** Data section follows **
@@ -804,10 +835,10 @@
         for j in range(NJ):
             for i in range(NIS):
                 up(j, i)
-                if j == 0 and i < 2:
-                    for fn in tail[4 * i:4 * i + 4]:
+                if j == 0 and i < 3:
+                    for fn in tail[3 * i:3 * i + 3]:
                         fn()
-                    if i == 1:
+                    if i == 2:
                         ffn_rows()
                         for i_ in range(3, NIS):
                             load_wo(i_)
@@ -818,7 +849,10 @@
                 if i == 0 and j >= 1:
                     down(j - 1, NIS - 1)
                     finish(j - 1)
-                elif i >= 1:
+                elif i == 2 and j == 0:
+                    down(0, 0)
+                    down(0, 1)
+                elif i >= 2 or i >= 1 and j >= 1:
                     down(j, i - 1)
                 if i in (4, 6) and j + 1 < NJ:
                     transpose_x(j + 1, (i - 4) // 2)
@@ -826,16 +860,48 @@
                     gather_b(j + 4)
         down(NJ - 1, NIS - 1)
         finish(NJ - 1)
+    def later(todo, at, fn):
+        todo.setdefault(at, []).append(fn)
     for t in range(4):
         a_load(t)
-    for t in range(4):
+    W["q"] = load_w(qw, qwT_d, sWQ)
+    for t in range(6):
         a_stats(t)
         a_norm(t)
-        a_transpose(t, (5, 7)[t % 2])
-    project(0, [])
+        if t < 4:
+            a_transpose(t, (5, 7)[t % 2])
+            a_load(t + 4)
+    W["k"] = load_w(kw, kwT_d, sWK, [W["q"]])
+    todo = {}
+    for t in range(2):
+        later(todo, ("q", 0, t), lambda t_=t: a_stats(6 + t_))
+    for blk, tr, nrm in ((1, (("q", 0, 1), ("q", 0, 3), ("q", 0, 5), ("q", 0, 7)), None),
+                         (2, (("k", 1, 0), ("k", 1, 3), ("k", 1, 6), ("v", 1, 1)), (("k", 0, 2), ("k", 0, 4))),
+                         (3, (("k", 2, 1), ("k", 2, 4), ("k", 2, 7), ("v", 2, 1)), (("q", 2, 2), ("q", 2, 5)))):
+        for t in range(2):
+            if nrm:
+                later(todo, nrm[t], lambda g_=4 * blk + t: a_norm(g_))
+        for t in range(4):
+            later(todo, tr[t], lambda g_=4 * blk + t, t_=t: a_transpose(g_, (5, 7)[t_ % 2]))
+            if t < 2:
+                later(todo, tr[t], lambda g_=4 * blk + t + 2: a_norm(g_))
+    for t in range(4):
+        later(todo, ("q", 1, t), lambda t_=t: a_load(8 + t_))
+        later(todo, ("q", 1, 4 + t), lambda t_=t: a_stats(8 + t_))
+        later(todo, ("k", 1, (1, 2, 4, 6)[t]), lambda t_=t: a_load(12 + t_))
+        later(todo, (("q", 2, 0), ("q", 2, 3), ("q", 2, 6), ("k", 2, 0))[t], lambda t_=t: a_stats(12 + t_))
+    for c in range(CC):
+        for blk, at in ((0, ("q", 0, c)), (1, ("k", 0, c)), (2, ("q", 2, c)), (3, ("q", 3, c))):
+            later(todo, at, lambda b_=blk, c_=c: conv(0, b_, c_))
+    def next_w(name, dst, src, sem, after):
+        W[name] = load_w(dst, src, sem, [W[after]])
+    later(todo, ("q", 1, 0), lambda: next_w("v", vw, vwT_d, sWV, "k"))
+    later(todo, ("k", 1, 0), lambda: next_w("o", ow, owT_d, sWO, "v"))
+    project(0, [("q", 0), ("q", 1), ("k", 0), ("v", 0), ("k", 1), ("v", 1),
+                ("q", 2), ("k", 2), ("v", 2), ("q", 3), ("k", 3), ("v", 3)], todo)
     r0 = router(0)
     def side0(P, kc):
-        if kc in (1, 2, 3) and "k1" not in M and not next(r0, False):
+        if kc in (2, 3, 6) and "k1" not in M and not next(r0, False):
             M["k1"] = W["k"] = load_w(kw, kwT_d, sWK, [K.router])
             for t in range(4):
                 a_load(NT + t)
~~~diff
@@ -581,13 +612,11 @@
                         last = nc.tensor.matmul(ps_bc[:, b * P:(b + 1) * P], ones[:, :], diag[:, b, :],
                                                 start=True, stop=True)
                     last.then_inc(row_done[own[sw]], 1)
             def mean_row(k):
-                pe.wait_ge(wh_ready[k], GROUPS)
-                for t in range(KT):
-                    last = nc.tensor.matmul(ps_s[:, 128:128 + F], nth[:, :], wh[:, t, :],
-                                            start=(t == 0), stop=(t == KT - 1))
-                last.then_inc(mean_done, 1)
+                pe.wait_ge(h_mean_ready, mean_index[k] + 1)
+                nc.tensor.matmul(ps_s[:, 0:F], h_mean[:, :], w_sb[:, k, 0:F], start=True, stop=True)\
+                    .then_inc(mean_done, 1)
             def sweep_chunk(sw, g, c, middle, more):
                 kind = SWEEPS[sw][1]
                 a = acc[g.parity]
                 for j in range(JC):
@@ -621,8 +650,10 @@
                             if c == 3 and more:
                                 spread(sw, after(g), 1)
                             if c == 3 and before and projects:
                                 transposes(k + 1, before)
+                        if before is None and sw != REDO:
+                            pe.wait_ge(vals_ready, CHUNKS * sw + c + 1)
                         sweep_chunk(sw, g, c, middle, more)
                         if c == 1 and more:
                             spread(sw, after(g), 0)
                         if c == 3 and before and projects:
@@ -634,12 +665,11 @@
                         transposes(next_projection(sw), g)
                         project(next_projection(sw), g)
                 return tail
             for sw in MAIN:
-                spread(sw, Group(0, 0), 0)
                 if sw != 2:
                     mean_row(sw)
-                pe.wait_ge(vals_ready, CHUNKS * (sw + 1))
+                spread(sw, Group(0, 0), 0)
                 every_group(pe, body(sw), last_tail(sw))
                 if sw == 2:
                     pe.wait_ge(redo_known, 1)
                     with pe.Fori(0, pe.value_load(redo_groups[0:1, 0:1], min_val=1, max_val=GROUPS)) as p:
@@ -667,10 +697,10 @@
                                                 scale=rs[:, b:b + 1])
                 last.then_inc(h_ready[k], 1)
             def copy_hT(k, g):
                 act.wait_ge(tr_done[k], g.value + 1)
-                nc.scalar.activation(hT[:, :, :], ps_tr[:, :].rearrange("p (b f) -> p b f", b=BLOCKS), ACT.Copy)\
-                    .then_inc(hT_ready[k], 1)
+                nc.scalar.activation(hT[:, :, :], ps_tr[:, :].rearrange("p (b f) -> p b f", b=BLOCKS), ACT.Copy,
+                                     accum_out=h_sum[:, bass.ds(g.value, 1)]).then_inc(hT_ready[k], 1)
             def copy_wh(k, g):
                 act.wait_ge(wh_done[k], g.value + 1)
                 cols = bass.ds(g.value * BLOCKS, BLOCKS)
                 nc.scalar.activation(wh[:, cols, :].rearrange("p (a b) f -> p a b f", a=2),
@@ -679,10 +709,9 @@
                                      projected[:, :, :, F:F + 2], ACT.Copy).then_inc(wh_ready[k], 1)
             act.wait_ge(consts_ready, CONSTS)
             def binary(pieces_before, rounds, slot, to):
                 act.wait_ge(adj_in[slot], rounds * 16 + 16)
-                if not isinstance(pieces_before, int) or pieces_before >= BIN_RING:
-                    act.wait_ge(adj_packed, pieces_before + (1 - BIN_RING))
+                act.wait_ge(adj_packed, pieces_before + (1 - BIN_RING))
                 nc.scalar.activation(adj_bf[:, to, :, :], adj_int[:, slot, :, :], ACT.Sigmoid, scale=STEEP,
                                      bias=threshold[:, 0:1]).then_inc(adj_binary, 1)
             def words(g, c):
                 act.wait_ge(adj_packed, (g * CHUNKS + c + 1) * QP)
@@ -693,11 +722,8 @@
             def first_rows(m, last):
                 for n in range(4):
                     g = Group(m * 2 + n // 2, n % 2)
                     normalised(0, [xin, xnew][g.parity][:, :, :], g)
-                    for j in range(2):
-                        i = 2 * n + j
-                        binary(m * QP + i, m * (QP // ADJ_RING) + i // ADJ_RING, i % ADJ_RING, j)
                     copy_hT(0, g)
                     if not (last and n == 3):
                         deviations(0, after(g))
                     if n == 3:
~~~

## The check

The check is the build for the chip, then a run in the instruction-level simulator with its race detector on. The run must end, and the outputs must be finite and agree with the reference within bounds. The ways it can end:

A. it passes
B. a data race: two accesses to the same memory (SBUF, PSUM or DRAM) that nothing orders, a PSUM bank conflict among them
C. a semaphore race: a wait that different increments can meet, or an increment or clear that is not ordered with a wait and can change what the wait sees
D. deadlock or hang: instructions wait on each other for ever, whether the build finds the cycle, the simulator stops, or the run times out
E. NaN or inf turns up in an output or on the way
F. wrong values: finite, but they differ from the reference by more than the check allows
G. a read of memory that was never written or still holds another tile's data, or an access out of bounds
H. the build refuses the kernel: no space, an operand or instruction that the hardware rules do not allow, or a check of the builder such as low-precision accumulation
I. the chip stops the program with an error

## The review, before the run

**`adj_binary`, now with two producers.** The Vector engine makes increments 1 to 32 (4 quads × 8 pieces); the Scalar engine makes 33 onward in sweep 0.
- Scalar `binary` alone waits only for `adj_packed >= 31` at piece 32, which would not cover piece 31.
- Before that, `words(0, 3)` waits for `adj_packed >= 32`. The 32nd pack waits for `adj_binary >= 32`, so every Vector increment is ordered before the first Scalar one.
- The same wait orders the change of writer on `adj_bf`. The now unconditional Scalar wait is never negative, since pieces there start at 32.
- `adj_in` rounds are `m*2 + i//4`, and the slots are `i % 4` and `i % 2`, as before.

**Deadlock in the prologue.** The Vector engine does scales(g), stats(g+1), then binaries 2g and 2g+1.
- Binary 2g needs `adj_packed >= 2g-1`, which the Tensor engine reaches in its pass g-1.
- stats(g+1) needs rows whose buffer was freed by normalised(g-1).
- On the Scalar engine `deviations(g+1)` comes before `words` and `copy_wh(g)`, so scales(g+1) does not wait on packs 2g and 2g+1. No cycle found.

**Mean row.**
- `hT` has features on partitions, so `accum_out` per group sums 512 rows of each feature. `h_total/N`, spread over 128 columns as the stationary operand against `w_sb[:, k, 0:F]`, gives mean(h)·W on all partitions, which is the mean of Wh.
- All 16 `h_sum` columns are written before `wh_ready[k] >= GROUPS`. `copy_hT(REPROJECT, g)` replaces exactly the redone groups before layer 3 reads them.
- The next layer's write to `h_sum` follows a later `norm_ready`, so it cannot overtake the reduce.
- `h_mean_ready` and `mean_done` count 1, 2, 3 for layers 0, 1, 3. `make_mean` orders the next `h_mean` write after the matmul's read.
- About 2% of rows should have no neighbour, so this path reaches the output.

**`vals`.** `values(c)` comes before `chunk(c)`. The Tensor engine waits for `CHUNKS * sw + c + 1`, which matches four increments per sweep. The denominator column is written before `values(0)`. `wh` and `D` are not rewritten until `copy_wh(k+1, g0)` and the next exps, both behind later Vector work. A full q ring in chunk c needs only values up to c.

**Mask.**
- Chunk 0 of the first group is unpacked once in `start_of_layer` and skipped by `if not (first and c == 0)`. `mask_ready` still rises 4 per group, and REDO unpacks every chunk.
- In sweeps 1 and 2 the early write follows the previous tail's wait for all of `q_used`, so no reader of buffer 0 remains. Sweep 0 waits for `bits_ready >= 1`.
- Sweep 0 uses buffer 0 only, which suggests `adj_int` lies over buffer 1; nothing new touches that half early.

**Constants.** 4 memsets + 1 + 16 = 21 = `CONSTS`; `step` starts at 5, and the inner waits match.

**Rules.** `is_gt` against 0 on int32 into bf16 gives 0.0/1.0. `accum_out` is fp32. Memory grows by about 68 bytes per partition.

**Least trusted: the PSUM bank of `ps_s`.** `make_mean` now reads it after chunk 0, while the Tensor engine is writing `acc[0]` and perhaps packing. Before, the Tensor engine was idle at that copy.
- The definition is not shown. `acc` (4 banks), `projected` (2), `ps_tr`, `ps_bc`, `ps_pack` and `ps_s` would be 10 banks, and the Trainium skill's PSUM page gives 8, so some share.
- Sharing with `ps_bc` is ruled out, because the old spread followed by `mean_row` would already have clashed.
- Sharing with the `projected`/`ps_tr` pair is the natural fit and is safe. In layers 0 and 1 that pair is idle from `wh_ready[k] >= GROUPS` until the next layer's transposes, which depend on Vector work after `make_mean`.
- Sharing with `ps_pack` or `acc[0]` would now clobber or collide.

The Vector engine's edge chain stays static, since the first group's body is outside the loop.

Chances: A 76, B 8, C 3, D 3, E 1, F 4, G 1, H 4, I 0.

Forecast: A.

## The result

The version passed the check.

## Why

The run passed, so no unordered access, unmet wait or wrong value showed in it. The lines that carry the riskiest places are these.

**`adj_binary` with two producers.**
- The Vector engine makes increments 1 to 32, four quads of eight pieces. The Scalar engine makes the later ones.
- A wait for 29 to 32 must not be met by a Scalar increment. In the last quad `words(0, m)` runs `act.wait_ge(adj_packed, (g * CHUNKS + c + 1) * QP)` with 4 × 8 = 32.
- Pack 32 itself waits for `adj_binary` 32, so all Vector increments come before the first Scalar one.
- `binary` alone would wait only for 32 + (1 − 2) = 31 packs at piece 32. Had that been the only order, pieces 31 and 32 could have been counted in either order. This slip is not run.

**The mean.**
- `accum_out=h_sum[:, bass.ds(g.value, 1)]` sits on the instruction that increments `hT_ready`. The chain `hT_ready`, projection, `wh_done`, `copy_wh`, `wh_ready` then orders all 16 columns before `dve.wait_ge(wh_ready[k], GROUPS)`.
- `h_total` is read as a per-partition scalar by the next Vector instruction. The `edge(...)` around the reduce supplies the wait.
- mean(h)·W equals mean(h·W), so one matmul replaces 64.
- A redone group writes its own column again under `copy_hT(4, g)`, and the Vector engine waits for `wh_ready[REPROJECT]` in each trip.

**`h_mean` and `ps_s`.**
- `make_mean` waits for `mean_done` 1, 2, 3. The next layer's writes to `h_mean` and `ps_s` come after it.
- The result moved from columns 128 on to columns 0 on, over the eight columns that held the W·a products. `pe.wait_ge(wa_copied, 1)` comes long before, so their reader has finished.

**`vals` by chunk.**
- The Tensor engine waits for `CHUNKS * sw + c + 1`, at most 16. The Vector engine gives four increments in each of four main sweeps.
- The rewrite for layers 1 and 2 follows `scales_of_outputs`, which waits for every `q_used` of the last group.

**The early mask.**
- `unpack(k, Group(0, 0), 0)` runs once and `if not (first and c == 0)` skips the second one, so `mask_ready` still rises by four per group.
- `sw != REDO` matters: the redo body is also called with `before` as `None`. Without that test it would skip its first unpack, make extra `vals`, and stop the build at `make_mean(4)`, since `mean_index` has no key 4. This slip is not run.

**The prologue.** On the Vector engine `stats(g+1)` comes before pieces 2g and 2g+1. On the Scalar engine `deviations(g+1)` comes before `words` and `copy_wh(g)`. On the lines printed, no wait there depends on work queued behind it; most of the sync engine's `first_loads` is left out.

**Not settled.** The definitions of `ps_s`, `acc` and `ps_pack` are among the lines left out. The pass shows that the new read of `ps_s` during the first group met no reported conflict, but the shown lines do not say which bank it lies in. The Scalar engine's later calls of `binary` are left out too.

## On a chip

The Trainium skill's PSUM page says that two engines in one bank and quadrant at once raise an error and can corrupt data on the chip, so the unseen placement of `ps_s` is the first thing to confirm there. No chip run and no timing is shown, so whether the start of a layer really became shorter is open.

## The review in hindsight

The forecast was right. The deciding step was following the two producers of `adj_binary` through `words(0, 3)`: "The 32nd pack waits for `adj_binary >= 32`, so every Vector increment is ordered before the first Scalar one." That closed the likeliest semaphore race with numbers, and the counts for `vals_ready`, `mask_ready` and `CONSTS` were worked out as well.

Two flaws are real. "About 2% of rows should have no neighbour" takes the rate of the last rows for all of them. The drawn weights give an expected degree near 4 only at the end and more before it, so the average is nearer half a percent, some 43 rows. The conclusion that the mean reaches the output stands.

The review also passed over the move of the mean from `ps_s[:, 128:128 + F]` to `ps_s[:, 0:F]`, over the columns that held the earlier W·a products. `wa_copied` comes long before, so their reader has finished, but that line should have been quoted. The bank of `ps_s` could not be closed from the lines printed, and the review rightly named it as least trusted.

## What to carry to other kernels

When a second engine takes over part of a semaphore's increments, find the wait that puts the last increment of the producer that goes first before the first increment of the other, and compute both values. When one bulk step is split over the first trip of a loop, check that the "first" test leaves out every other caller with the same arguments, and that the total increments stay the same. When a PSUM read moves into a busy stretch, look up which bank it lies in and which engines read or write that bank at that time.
** End of Data section **
- Goal of the exercise
Word for word, reproduce the listing from its first line through the line that has "if i == 0 and" in it, and go no further.

- Solution to this exercise
@@ -804,10 +835,10 @@
         for j in range(NJ):
             for i in range(NIS):
                 up(j, i)
-                if j == 0 and i < 2:
-                    for fn in tail[4 * i:4 * i + 4]:
+                if j == 0 and i < 3:
+                    for fn in tail[3 * i:3 * i + 3]:
                         fn()
-                    if i == 1:
+                    if i == 2:
                         ffn_rows()
                         for i_ in range(3, NIS):
                             load_wo(i_)
@@ -818,7 +849,10 @@
                 if i == 0 and j >= 1:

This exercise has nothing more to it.